Z cyklu wieczornych przemyśleń
Tyle szumu o walkę z dyskryminacją, tyle lat starań o równość dla wszystkich ludzi. Nie ważne, jakiego koloru masz skórę, z jakiej pochodzisz społeczności i do jakiego boga się modlisz. Wszyscy jesteśmy równi i wszyscy mamy te same prawa — te słowa były na ustach polityków. Co mamy dzisiaj? Ci sami politycy wprowadzają nowe zasady społeczne, które dzielą ludzi i dyskryminują ich jak chyba nigdy dotąd. Od teraz twoja obecność może być zaklasyfikowana jako zagrożenie dla społeczeństwa, odbierają ci konstytucyjne prawa i zakazują korzystania z naturalnych elementów zaspokajania potrzeb międzyludzkich. Najgorsze w tym wszystkim jest to, że część społeczeństwa chce tego, domaga się podziałów. Zobaczcie co się dziś dzieje, jak łatwo podzielono ludzi, jak łatwo wprowadzono wymogi niezgodne z prawem. Decyzje sklepu z ciastkami są ponad prawem. Ekspedientka jest ponad sądem. Polityk zna się na medycynie, niezgadzający się z nim lekarz jest karany. Człowiek myślący jest uważany za idiotę narażającego na śmierć lub ciężką chorobę cały naród. Głupek jest światłem wiedzy i omnibusem.

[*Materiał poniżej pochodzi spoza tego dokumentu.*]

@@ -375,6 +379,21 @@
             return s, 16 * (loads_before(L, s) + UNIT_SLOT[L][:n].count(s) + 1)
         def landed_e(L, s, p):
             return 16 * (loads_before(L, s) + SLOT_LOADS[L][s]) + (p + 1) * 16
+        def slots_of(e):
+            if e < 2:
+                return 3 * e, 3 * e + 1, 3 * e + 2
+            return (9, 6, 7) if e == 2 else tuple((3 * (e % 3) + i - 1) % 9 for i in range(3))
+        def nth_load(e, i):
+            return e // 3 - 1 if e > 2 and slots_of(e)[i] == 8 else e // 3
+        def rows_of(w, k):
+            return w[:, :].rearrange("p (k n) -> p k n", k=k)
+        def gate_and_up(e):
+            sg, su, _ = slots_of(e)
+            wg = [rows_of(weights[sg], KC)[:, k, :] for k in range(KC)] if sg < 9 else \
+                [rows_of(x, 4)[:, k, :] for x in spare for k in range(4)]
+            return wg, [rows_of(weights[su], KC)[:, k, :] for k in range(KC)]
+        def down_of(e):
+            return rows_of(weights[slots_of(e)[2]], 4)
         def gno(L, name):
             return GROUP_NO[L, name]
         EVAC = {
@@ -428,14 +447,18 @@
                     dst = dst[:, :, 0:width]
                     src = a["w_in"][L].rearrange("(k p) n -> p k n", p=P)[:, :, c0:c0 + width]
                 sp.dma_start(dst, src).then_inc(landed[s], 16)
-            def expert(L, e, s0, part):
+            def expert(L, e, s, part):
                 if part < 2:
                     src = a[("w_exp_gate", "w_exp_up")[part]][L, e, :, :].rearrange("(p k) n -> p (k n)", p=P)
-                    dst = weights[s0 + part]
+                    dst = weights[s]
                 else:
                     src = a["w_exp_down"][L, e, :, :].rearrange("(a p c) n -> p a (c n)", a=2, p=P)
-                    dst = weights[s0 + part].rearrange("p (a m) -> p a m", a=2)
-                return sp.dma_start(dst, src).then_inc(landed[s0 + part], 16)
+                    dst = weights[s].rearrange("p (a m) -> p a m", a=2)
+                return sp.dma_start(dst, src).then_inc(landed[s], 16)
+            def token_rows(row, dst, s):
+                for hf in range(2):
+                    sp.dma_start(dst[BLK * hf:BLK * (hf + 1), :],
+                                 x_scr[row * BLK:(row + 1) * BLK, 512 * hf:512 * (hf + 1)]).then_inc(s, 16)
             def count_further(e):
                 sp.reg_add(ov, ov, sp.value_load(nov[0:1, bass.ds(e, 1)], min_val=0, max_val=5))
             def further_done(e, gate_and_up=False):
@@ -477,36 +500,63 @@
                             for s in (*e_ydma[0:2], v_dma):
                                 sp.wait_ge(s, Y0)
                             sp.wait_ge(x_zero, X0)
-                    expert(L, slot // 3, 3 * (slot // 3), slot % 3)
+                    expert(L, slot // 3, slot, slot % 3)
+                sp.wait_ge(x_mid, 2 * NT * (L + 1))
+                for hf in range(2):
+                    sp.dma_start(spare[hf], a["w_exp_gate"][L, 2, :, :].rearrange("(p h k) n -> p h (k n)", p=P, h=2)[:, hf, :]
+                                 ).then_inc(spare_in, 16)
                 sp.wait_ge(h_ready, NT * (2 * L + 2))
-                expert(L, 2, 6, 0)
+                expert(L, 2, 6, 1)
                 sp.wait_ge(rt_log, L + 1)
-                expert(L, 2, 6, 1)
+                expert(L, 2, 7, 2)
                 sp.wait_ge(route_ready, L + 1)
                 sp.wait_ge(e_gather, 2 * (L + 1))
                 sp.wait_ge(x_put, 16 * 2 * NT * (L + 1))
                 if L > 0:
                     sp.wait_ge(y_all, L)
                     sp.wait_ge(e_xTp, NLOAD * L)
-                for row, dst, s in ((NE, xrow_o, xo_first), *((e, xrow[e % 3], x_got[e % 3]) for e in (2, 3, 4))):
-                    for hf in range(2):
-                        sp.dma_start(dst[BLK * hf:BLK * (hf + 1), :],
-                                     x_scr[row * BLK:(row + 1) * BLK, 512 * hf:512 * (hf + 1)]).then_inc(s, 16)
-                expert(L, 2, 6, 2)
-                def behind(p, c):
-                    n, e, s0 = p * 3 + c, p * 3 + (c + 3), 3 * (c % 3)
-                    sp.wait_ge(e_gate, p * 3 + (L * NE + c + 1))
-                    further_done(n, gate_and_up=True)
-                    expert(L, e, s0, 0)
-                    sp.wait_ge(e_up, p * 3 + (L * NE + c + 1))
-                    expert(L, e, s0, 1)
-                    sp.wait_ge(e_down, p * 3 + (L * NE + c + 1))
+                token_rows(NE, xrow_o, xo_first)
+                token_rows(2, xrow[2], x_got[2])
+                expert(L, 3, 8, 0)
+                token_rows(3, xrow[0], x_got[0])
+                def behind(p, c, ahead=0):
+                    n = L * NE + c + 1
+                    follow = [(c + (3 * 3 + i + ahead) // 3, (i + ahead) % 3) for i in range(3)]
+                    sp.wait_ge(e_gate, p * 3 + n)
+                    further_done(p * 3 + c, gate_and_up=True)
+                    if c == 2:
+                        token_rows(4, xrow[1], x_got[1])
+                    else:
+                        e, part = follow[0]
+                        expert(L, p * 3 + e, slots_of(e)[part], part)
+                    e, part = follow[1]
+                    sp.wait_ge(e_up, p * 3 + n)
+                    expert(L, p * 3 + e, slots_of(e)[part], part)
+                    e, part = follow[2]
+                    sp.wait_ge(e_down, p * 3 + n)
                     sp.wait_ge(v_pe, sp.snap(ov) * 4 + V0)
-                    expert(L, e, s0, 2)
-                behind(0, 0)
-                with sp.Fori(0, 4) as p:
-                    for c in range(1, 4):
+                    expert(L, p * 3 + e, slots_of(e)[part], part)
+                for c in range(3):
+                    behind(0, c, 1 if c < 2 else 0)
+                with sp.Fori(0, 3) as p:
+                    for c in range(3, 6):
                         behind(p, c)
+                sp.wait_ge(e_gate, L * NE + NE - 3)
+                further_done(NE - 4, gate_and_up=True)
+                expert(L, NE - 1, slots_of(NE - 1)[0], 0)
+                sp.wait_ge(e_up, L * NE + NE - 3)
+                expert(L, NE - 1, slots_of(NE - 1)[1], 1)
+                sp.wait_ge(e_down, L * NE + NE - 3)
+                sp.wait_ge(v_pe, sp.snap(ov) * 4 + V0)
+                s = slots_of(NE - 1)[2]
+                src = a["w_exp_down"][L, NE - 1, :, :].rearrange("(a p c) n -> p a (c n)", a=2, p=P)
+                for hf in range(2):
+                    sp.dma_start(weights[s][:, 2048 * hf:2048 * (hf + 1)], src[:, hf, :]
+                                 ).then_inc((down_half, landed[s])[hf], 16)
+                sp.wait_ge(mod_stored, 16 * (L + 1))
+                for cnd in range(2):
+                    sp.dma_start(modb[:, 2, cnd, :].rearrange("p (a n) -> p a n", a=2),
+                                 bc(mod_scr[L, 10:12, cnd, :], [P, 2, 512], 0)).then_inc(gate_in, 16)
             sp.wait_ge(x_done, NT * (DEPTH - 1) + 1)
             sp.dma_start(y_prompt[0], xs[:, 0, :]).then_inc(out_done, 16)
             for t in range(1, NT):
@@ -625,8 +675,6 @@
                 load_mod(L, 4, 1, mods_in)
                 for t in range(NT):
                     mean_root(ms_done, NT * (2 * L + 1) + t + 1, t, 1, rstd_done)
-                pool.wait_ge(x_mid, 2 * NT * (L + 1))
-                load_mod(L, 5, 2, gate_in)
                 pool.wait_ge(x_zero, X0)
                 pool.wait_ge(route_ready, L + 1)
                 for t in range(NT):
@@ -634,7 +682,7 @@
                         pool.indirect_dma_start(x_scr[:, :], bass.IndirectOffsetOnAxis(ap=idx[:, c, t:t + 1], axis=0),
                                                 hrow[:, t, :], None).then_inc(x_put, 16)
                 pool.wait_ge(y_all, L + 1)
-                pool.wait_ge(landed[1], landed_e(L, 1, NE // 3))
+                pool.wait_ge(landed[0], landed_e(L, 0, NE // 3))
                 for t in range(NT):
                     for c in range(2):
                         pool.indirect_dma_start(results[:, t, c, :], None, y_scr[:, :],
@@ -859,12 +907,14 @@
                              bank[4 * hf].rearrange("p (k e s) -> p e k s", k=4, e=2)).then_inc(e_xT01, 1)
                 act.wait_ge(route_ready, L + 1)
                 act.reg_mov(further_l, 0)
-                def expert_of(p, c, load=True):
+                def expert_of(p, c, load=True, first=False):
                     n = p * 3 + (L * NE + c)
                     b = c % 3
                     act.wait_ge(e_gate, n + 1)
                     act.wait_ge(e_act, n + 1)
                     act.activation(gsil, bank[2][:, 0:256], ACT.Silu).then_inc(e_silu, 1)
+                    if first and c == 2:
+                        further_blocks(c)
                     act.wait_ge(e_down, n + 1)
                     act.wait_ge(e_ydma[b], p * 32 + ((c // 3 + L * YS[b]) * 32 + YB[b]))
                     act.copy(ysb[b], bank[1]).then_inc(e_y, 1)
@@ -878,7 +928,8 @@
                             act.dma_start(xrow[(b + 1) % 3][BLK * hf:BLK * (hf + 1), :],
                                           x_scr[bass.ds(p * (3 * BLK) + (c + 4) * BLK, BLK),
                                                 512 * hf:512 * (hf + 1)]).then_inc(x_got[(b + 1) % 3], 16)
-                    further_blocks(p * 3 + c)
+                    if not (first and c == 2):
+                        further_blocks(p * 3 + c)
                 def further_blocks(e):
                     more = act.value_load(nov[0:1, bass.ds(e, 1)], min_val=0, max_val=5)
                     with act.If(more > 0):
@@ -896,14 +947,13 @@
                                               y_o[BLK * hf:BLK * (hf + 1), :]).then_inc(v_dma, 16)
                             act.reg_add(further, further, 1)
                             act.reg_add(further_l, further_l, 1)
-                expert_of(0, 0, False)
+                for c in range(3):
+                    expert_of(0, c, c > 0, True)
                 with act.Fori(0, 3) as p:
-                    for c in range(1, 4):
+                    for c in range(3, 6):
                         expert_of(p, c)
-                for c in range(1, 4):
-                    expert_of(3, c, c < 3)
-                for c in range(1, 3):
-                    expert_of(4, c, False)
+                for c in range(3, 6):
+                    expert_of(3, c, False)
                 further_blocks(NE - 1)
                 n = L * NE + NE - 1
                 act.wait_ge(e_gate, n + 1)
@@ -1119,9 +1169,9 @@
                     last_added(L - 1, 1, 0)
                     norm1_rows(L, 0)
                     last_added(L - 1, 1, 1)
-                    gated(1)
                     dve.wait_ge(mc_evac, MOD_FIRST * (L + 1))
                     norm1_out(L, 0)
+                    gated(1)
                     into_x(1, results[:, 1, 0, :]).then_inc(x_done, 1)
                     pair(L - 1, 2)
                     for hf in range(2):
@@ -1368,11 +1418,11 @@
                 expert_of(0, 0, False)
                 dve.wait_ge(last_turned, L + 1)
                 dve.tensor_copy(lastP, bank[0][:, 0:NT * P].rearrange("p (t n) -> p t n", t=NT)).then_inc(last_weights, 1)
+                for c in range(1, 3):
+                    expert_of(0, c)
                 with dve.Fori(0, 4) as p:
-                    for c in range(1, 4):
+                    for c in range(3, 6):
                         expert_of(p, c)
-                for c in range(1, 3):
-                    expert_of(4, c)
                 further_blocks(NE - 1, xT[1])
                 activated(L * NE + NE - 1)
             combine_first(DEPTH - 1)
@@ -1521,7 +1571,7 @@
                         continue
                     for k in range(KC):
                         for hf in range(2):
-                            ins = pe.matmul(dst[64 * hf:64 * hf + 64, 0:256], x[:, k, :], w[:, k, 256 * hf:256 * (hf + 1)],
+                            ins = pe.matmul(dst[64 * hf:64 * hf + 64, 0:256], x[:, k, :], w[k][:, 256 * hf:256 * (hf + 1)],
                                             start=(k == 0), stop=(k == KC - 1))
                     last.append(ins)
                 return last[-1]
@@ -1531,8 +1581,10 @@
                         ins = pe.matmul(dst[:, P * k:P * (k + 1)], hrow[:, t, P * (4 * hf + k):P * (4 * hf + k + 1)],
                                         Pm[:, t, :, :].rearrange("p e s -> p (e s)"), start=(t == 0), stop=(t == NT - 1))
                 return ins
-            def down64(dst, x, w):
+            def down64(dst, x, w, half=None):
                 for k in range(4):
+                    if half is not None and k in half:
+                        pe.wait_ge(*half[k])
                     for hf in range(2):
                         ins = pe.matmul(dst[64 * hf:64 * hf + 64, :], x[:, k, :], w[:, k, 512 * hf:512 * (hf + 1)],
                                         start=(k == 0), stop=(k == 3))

Wykładnią dzisiejszych czasów jest głupota i prostota. Zaczęła się era dyskryminacji w świetle nowych standardów moralności i etyki. Walka o równość i sprawiedliwe traktowanie jednostki stała się oznaką szaleństwa. Dyskryminacja w imię wolności podporządkowanej idiokracji części społeczeństwa, żyjemy w świecie absurdu, utwierdzają mnie w tym słuchane slogany polityków.
Ale co ja tam wiem...
Musiałbym być politykiem, aby mieć prawo wypowiedzi na temat kultury, medycyny i moralności społecznej. Jeszcze mam? Nie i wy też już tego prawa nie macie.